**Task statement:**
Everything in the data below is left aside except the lines from the one containing "pe.transpose(cand_ps[k][:, P *" through the one containing "pe.transpose(agg_ps[k][:, P *"; repeat those exactly.
*** Data provided Section Begins ***
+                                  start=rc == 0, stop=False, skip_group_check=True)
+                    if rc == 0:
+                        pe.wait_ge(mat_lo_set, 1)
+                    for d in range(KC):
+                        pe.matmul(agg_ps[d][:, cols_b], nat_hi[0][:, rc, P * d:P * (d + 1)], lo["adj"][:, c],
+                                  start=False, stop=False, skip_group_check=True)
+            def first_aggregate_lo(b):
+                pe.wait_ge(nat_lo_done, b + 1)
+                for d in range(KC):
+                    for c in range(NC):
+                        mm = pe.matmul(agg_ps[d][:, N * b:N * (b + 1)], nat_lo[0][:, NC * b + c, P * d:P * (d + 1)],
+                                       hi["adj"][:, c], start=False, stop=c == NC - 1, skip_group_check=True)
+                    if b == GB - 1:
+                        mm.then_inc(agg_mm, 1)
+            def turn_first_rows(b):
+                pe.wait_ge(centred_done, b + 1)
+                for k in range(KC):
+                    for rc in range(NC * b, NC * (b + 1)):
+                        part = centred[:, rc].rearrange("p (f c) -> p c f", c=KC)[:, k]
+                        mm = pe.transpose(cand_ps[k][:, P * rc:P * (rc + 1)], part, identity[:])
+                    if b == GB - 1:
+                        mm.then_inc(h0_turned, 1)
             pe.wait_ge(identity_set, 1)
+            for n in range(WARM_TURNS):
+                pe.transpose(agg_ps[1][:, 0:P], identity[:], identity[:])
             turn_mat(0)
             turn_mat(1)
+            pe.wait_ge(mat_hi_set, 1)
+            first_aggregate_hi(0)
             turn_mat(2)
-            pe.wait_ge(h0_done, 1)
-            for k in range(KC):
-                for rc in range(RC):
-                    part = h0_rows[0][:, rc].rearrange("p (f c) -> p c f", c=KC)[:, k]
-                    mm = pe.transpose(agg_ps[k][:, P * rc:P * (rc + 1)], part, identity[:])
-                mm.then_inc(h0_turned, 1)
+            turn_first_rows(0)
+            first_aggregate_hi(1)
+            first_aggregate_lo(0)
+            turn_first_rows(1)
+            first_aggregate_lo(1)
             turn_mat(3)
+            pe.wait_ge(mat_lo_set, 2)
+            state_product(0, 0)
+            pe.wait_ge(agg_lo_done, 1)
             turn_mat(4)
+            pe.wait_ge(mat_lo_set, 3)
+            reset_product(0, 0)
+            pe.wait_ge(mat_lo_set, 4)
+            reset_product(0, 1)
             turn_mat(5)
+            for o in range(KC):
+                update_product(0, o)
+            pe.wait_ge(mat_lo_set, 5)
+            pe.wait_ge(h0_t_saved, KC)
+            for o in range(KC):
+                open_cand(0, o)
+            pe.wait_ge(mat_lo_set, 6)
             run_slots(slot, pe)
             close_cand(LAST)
*** Data provided Section Ends ***
**Output for this task:**
+                        mm = pe.transpose(cand_ps[k][:, P * rc:P * (rc + 1)], part, identity[:])
+                    if b == GB - 1:
+                        mm.then_inc(h0_turned, 1)
             pe.wait_ge(identity_set, 1)
+            for n in range(WARM_TURNS):
+                pe.transpose(agg_ps[1][:, 0:P], identity[:], identity[:])
             turn_mat(0)
             turn_mat(1)
+            pe.wait_ge(mat_hi_set, 1)
+            first_aggregate_hi(0)
             turn_mat(2)
-            pe.wait_ge(h0_done, 1)
-            for k in range(KC):
-                for rc in range(RC):
-                    part = h0_rows[0][:, rc].rearrange("p (f c) -> p c f", c=KC)[:, k]
-                    mm = pe.transpose(agg_ps[k][:, P * rc:P * (rc + 1)], part, identity[:])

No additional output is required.